— А вашего мнения никто не спрашивает, — рассердился Егорьев. Потом его вдруг осенила одна мысль.
— Так вы, выходит, тоже… сидели? — удивленно спросил он старшину. — Раз знаете про него, то и сами…
— Я нигде и никогда не сидел, товарищ лейтенант, довожу до вашего сведения, — тихо сказал Кутейкин, с презрительным укором глядя на Егорьева.
И тому, перехватившему взгляд старшины, стало как-то сразу непомерно стыдно за себя, за те слова, которые он произнес.
— Простите меня, — глядя себе под ноги, сказал Егорьев.
И если бы он не произнес этого, то не только бы навсегда потерял уважение старшины, но и выглядел бы подлецом в собственных глазах.
Кутейкин, составляя представление об окружающих его людях, считал Егорьева просто неопытным человеком, чем и объяснял многие его поступки. Сейчас же ему показалось, что Егорьев человек пустой, и лишь последние слова лейтенанта разуверили его в этом. Поэтому он, кивнув головой, так же тихо промолвил:
— Прощаю, лейтенант.
С минуту они стояли молча, потом Егорьев все же поинтересовался:
— Скажите, старшина, только не обижайтесь, но откуда же вы знаете этого Дьякова?
— Три года назад в Польше вместе воевали, — неохотно ответил Кутейкин.
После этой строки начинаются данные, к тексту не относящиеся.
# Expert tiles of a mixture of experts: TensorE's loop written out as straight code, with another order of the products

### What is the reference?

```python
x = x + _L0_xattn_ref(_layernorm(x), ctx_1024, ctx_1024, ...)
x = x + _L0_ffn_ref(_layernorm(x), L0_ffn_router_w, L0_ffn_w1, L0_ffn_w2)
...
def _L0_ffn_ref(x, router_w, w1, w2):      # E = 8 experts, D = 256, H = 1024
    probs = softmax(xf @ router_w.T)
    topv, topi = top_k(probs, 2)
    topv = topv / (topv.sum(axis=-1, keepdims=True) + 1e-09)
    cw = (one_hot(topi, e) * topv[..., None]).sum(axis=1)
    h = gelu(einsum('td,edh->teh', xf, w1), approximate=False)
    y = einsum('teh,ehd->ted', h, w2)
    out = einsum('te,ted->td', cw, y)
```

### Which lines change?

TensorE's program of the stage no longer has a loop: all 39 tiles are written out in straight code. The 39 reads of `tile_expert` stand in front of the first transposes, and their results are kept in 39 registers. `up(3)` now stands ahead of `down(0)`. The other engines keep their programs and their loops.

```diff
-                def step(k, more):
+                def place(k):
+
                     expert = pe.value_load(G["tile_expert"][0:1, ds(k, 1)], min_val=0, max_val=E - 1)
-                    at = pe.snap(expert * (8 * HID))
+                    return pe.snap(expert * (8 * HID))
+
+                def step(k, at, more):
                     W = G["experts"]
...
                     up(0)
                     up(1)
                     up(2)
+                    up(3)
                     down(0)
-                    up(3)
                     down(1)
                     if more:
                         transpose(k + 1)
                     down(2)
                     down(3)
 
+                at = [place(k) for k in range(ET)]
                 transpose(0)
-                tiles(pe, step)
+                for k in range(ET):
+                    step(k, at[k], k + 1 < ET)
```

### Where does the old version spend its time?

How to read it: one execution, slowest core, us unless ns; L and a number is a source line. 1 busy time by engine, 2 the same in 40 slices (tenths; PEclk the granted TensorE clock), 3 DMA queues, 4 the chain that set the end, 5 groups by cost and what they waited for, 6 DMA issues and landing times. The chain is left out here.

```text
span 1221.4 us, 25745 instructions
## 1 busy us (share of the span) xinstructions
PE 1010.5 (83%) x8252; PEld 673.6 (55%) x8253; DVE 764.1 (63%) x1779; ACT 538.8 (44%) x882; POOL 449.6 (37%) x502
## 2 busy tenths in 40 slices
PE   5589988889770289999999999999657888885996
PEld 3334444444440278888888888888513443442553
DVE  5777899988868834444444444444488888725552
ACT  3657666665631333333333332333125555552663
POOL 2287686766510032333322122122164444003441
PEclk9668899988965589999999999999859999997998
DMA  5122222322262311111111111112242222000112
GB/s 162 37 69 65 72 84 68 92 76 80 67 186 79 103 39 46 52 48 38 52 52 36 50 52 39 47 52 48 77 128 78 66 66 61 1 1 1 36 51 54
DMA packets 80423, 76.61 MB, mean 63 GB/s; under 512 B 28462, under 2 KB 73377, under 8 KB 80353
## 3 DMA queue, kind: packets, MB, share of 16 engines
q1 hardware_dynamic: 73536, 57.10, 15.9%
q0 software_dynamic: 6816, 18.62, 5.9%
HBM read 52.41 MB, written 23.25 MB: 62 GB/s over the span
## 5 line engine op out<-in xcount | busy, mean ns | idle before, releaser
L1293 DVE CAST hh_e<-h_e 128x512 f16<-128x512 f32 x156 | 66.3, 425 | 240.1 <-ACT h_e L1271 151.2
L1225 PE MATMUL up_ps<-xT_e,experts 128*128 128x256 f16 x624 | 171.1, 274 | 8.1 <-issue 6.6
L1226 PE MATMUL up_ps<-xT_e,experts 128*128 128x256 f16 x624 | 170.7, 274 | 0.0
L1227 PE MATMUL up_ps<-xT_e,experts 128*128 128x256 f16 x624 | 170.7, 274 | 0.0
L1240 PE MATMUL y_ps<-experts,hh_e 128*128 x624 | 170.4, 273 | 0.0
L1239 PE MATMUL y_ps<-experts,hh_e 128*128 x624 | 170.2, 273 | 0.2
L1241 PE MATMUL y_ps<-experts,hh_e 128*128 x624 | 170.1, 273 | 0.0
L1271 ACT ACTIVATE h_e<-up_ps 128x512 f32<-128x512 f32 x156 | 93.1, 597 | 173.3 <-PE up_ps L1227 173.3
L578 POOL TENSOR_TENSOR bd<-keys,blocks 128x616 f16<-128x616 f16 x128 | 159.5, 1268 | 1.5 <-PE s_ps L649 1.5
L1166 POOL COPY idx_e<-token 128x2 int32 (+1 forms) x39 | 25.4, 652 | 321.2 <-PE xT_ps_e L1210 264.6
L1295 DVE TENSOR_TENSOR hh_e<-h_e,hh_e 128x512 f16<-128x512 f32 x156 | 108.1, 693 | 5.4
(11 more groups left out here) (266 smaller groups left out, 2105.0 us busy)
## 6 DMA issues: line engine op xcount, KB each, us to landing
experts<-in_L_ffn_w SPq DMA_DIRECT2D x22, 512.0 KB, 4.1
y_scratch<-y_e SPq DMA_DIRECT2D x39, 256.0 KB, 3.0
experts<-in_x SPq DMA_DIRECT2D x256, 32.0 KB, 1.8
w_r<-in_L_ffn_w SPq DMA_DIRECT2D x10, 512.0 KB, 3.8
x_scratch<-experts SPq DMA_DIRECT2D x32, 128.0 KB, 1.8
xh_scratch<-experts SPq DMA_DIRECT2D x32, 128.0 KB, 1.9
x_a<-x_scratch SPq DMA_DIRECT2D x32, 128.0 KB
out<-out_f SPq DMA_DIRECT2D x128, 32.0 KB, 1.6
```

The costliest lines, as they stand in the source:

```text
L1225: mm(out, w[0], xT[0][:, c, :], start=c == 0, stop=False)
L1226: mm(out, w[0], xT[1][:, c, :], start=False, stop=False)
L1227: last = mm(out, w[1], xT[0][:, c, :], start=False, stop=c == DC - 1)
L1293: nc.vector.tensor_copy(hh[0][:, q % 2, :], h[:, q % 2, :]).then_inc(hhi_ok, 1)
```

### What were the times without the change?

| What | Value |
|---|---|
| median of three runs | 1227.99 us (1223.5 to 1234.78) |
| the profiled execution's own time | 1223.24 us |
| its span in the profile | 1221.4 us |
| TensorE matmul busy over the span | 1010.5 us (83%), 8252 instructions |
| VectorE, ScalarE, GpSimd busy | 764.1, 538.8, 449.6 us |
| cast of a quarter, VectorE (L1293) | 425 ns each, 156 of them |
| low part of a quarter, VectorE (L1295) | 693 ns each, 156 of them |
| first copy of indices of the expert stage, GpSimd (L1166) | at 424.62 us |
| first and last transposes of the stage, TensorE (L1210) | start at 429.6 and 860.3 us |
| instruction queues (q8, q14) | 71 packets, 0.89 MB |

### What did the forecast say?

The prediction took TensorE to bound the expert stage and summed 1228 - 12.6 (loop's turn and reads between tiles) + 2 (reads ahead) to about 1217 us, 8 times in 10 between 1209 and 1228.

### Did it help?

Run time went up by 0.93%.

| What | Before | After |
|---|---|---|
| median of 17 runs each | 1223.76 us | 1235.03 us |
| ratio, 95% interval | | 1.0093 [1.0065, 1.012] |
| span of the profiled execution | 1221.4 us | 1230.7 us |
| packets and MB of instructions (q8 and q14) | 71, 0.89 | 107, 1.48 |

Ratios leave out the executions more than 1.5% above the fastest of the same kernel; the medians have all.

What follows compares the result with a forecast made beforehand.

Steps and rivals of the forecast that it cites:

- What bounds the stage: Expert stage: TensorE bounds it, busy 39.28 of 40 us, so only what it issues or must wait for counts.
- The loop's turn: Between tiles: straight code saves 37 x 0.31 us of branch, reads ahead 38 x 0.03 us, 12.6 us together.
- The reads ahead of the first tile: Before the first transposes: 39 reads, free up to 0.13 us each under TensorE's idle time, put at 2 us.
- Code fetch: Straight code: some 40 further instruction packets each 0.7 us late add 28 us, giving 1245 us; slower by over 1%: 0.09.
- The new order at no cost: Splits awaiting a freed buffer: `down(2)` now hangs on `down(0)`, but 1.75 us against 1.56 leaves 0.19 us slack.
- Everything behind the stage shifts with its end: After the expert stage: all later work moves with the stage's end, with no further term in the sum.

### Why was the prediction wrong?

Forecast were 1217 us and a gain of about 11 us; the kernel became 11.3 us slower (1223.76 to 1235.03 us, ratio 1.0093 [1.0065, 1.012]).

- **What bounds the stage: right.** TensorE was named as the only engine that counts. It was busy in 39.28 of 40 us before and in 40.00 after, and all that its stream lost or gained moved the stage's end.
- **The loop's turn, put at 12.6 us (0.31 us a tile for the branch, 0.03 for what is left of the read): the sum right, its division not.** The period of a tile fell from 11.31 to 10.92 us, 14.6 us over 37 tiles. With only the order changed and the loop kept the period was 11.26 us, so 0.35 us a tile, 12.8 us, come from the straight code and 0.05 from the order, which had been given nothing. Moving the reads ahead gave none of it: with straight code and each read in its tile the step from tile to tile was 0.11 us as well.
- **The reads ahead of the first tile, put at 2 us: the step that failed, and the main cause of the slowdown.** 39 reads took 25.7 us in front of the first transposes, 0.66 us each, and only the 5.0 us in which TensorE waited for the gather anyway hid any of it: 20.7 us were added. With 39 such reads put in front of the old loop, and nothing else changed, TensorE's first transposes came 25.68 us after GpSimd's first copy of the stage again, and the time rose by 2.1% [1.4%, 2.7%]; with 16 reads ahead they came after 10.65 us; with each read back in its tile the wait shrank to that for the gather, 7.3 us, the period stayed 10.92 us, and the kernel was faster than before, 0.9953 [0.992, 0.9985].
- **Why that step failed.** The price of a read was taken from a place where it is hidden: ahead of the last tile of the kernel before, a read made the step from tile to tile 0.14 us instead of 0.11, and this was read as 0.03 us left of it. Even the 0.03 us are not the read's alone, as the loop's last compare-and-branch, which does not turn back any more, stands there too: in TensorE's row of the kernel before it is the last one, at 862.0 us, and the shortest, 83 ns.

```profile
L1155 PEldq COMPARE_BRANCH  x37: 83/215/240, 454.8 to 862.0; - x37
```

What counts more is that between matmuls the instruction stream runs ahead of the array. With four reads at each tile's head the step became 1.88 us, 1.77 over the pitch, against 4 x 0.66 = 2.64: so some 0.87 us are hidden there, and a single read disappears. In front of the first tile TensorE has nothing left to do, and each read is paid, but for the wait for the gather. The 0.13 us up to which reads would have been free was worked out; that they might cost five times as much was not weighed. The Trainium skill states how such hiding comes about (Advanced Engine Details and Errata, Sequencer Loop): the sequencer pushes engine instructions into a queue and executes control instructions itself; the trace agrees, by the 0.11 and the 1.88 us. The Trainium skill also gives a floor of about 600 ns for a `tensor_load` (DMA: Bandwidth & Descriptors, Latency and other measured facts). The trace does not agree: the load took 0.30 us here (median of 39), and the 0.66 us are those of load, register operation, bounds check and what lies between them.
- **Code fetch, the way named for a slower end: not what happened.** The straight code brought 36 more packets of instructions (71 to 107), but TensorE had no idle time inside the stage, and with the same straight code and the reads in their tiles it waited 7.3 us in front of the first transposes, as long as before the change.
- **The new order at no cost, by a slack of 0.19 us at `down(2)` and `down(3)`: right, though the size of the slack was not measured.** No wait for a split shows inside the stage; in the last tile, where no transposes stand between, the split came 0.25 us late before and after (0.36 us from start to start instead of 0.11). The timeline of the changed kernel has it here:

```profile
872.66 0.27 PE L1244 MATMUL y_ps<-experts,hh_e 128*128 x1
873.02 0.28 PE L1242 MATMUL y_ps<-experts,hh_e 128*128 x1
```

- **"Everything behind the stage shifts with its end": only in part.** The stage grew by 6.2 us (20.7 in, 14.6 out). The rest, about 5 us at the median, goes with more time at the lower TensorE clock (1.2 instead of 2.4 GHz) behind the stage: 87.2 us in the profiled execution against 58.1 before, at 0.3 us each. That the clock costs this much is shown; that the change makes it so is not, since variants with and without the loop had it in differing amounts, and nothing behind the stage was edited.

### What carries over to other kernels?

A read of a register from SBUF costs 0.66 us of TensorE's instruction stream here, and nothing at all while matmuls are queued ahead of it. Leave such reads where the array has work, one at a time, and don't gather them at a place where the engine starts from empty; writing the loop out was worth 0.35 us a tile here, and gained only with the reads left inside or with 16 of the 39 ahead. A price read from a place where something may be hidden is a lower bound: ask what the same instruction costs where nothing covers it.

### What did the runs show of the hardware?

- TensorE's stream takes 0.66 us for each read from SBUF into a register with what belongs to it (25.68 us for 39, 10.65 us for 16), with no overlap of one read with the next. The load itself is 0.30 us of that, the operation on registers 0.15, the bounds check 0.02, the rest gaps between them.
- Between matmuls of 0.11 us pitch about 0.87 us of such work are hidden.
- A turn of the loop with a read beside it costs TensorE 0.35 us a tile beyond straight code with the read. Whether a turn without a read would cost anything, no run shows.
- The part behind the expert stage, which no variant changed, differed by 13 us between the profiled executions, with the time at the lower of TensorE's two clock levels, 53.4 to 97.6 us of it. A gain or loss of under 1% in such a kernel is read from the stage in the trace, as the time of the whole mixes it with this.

— Но ведь амнистировали-то его всего месяц назад, как в документах сказано, откуда ж вы можете знать, что он сидел? И притом, в тюрьме сброд всякий, уголовники, что, Дьяков… тоже из них?
Старшина печально покачал головой:
— Там же не только такие. Разные есть. А Архип… — Он замялся, потом сказал: — Его еще до вот этой войны арестовали. Там, где надо помолчать было, он сказал… не то что надо… Вы меня понимаете, лейтенант?
— Понимаю. — Егорьев кивнул.
— А он, между прочим, старшим лейтенантом был, — добавил старшина. — А про то, что сидел, перед входом к вам в блиндаж рассказать мне успел.
Егорьев ничего не ответил.
— Разрешите идти? — выпрямился Кутейкин.
— Идите.
И, уже выходя, старшина напомнил:
— Суп-то ешьте, а то остынет.
Дьяков встретил Кутейкина в землянке отделения. Поначалу сержант Дрозд не хотел пускать Дьякова, мотивируя тем, что «он не наш, и мы тебя не знаем». На документ же, сунутый прямо ему под нос в раскрытом виде, Дрозд ответил, что в этом деле не шибко разбирается. Он долго водил пальцем по строкам и, так ничего и не разобрав, вернул Дьякову бумагу обратно со словами: «Мудрено». И если бы не заступничество Золина, Дьяков так и дожидался бы старшину под открытым небом.
Кутейкин явился и, услыхав от Дьякова о волоките с документами, сделал втык Дрозду, что, мол, если неграмотный, — так учись читать, намекнув сержанту, что тот не соответствует занимаемой должности. Дрозд, обиженно закусив губу, полез на нары, а Кутейкин с Дьяковым отправились на позиции. Старшина решил расположить новоприбывшего пулеметчика между первым и вторым отделением, недалеко от стыка со вторым взводом, чтобы в случае появления вражеской пехоты бронебойщики, позиция которых была невдалеке, не остались без прикрытия.